▶ Your assignment: The lines from the start of the data up to and including the one with "2. Space. XG" should be returned exactly, and nothing else.

*** Begin section ***

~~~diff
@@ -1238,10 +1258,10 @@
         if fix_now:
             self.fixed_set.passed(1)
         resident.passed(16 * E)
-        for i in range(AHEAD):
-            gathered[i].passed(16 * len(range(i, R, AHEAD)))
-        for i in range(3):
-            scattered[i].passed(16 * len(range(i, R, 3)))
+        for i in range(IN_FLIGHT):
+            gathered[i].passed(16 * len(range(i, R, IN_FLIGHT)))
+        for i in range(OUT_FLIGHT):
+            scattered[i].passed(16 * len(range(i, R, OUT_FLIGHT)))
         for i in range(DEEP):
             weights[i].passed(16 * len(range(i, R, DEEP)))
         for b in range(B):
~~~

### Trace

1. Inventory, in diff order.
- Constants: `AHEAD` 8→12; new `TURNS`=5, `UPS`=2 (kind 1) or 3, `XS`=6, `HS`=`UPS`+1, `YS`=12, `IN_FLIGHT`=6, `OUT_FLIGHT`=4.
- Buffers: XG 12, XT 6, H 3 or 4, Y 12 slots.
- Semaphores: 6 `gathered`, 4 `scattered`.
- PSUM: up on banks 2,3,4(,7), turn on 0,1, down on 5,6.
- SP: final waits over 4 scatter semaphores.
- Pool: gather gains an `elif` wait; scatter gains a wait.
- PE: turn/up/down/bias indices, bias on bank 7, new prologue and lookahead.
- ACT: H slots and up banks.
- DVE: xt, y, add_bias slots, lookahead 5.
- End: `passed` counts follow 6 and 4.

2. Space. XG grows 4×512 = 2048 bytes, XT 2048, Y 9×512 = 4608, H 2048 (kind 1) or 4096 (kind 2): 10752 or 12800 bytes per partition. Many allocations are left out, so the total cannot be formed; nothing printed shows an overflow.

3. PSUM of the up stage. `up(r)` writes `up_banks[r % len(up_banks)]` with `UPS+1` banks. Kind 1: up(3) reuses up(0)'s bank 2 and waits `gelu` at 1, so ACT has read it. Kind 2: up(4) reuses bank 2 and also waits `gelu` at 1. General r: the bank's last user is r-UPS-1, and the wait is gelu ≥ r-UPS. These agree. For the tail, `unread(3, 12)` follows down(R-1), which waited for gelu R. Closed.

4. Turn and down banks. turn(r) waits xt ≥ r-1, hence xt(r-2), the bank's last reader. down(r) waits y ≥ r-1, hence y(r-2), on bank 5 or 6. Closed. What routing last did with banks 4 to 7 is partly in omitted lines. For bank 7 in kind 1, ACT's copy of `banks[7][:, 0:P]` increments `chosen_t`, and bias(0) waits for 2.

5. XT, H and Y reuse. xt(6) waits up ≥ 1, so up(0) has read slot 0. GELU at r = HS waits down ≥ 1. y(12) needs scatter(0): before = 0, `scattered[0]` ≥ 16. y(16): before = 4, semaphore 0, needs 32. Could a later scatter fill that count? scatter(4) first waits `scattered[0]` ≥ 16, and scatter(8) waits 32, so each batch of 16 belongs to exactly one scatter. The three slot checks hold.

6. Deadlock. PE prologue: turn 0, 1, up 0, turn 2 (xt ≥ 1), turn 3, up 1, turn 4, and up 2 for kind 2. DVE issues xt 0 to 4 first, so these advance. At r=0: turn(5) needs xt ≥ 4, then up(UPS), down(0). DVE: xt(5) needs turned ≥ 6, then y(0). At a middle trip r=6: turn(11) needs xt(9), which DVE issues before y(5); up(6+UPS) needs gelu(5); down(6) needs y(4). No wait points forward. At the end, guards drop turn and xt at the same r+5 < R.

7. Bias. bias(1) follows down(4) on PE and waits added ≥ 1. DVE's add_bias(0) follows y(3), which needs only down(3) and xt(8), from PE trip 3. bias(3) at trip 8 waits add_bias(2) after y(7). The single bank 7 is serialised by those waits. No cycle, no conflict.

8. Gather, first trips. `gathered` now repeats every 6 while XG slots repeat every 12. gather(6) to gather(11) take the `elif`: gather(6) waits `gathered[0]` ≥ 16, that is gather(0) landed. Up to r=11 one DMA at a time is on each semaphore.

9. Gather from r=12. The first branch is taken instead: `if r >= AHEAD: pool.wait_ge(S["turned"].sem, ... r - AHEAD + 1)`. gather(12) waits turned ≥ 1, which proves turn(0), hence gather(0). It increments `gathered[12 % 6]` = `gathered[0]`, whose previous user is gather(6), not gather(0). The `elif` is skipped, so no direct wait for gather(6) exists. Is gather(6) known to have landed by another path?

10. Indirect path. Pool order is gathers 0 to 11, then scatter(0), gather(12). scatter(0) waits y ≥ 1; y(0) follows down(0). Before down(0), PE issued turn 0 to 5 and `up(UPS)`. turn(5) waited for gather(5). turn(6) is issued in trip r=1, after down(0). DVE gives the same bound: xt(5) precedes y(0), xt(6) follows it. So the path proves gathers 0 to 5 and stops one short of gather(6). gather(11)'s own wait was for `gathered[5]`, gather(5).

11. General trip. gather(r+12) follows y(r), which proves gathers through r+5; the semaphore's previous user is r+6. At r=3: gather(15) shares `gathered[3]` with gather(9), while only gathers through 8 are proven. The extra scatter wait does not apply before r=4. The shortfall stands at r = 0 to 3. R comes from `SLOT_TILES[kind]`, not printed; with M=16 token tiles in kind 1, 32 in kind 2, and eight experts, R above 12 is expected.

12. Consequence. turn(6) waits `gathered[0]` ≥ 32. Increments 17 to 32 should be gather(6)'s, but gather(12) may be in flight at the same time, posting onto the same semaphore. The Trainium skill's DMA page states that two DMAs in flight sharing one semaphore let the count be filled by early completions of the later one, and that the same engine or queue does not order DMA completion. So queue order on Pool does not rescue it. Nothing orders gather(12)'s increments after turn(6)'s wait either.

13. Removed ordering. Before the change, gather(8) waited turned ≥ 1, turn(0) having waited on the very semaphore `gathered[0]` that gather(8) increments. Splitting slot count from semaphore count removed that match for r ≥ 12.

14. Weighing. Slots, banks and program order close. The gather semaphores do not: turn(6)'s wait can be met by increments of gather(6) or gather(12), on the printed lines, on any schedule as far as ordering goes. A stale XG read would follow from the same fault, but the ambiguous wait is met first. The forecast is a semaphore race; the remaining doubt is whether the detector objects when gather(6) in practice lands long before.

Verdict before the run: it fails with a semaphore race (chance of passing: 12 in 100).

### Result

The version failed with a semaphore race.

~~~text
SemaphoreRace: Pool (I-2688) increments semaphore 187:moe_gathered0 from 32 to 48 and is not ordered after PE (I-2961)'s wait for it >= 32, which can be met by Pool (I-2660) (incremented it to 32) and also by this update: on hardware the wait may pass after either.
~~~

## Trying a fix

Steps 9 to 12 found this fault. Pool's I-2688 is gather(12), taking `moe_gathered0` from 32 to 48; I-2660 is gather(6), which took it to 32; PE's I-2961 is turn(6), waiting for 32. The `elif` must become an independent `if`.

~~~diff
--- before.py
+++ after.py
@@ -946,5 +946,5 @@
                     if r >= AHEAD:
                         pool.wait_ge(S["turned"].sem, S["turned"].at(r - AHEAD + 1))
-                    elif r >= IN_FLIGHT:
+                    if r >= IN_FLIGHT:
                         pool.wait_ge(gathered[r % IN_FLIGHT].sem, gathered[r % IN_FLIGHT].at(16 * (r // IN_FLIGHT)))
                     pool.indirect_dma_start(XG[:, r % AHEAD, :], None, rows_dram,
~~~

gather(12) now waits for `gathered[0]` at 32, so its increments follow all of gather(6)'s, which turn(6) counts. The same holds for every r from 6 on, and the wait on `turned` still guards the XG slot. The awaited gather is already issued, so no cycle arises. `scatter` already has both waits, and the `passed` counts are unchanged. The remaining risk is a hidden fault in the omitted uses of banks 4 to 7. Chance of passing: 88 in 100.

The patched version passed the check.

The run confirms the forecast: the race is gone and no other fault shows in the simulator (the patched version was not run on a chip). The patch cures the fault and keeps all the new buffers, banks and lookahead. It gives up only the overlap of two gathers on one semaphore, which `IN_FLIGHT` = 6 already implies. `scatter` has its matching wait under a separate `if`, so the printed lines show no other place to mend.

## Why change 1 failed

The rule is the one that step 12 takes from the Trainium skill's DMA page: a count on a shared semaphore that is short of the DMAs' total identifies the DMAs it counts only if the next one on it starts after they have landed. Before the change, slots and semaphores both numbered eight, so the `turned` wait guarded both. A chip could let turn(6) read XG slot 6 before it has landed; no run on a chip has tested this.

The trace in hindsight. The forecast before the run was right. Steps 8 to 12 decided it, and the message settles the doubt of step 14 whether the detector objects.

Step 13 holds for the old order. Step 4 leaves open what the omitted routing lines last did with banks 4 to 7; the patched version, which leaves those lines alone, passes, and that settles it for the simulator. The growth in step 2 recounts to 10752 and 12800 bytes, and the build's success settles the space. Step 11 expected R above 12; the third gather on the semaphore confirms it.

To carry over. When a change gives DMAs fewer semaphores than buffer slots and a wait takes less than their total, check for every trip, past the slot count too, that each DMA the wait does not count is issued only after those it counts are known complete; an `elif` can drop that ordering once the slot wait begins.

*** End section ***

▶ Answer to the problem:
~~~diff
@@ -1238,10 +1258,10 @@
         if fix_now:
             self.fixed_set.passed(1)
         resident.passed(16 * E)
-        for i in range(AHEAD):
-            gathered[i].passed(16 * len(range(i, R, AHEAD)))
-        for i in range(3):
-            scattered[i].passed(16 * len(range(i, R, 3)))
+        for i in range(IN_FLIGHT):
+            gathered[i].passed(16 * len(range(i, R, IN_FLIGHT)))
+        for i in range(OUT_FLIGHT):
+            scattered[i].passed(16 * len(range(i, R, OUT_FLIGHT)))
         for i in range(DEEP):
             weights[i].passed(16 * len(range(i, R, DEEP)))
         for b in range(B):
~~~

### Trace

1. Inventory, in diff order.
- Constants: `AHEAD` 8→12; new `TURNS`=5, `UPS`=2 (kind 1) or 3, `XS`=6, `HS`=`UPS`+1, `YS`=12, `IN_FLIGHT`=6, `OUT_FLIGHT`=4.
- Buffers: XG 12, XT 6, H 3 or 4, Y 12 slots.
- Semaphores: 6 `gathered`, 4 `scattered`.
- PSUM: up on banks 2,3,4(,7), turn on 0,1, down on 5,6.
- SP: final waits over 4 scatter semaphores.
- Pool: gather gains an `elif` wait; scatter gains a wait.
- PE: turn/up/down/bias indices, bias on bank 7, new prologue and lookahead.
- ACT: H slots and up banks.
- DVE: xt, y, add_bias slots, lookahead 5.
- End: `passed` counts follow 6 and 4.

2. Space. XG grows 4×512 = 2048 bytes, XT 2048, Y 9×512 = 4608, H 2048 (kind 1) or 4096 (kind 2): 10752 or 12800 bytes per partition. Many allocations are left out, so the total cannot be formed; nothing printed shows an overflow.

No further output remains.